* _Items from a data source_
____
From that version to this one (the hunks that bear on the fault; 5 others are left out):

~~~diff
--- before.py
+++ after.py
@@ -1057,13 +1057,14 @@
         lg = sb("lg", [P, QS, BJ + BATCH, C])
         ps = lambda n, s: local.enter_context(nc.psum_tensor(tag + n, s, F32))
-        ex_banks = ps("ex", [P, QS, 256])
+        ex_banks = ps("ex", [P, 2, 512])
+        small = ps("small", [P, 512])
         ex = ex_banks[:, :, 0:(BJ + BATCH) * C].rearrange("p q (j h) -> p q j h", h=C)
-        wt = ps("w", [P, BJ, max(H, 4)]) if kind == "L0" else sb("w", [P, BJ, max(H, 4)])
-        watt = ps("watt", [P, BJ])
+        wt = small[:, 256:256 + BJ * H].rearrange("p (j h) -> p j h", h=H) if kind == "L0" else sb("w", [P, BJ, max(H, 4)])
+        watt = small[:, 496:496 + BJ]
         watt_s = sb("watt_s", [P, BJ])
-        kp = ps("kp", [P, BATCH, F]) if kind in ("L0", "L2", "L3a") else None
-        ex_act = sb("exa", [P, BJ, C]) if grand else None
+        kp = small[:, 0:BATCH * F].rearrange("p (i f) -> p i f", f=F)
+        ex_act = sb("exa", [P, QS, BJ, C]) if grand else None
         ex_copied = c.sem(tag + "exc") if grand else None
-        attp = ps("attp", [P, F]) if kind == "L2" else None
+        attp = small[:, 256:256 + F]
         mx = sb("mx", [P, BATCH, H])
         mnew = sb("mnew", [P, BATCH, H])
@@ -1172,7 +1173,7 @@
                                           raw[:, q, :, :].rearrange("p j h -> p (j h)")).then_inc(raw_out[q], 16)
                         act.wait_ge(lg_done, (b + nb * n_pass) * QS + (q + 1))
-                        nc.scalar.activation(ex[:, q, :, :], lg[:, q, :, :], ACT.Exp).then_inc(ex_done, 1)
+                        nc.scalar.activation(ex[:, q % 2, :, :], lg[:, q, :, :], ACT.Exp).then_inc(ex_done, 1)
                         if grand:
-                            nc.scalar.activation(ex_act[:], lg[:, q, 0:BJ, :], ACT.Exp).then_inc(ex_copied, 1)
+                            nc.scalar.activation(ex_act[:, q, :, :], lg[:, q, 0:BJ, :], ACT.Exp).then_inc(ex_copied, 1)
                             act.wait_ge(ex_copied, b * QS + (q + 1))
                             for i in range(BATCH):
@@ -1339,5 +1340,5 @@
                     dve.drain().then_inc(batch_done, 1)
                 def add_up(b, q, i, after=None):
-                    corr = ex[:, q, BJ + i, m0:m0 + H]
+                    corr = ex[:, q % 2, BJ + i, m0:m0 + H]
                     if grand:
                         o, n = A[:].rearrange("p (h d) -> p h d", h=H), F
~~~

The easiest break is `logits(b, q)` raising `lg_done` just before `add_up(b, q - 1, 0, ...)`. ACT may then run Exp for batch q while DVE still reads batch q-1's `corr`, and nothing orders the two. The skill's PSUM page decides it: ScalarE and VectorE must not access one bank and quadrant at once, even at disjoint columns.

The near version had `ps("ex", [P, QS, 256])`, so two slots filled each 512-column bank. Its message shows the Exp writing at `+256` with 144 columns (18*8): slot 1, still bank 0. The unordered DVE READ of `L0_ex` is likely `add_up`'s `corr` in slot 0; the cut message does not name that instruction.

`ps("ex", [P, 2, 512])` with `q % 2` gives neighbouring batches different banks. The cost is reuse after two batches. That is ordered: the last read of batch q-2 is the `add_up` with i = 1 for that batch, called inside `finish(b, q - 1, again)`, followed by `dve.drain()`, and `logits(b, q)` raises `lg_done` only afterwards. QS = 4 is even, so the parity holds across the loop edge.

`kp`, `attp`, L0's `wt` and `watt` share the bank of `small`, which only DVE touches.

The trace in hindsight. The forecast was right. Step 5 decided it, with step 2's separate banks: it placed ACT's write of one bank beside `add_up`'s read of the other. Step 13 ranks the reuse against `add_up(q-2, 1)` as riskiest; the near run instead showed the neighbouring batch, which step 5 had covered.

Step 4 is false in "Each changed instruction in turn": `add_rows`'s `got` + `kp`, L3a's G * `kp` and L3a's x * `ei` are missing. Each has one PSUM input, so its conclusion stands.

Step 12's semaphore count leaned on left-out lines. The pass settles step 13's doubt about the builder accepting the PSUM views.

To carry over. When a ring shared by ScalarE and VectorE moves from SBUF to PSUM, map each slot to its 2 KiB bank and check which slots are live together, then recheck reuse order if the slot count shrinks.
____
* _What needs to be done_
Nothing should appear in the answer except the lines above from the line with "BJ + BATCH, C])" through the line with "QS, BJ, C]) if grand else None", both included, written out exactly.

* _Completed task_
         lg = sb("lg", [P, QS, BJ + BATCH, C])
         ps = lambda n, s: local.enter_context(nc.psum_tensor(tag + n, s, F32))
-        ex_banks = ps("ex", [P, QS, 256])
+        ex_banks = ps("ex", [P, 2, 512])
+        small = ps("small", [P, 512])
         ex = ex_banks[:, :, 0:(BJ + BATCH) * C].rearrange("p q (j h) -> p q j h", h=C)
-        wt = ps("w", [P, BJ, max(H, 4)]) if kind == "L0" else sb("w", [P, BJ, max(H, 4)])
-        watt = ps("watt", [P, BJ])
+        wt = small[:, 256:256 + BJ * H].rearrange("p (j h) -> p j h", h=H) if kind == "L0" else sb("w", [P, BJ, max(H, 4)])
+        watt = small[:, 496:496 + BJ]
         watt_s = sb("watt_s", [P, BJ])
-        kp = ps("kp", [P, BATCH, F]) if kind in ("L0", "L2", "L3a") else None
-        ex_act = sb("exa", [P, BJ, C]) if grand else None
+        kp = small[:, 0:BATCH * F].rearrange("p (i f) -> p i f", f=F)
+        ex_act = sb("exa", [P, QS, BJ, C]) if grand else None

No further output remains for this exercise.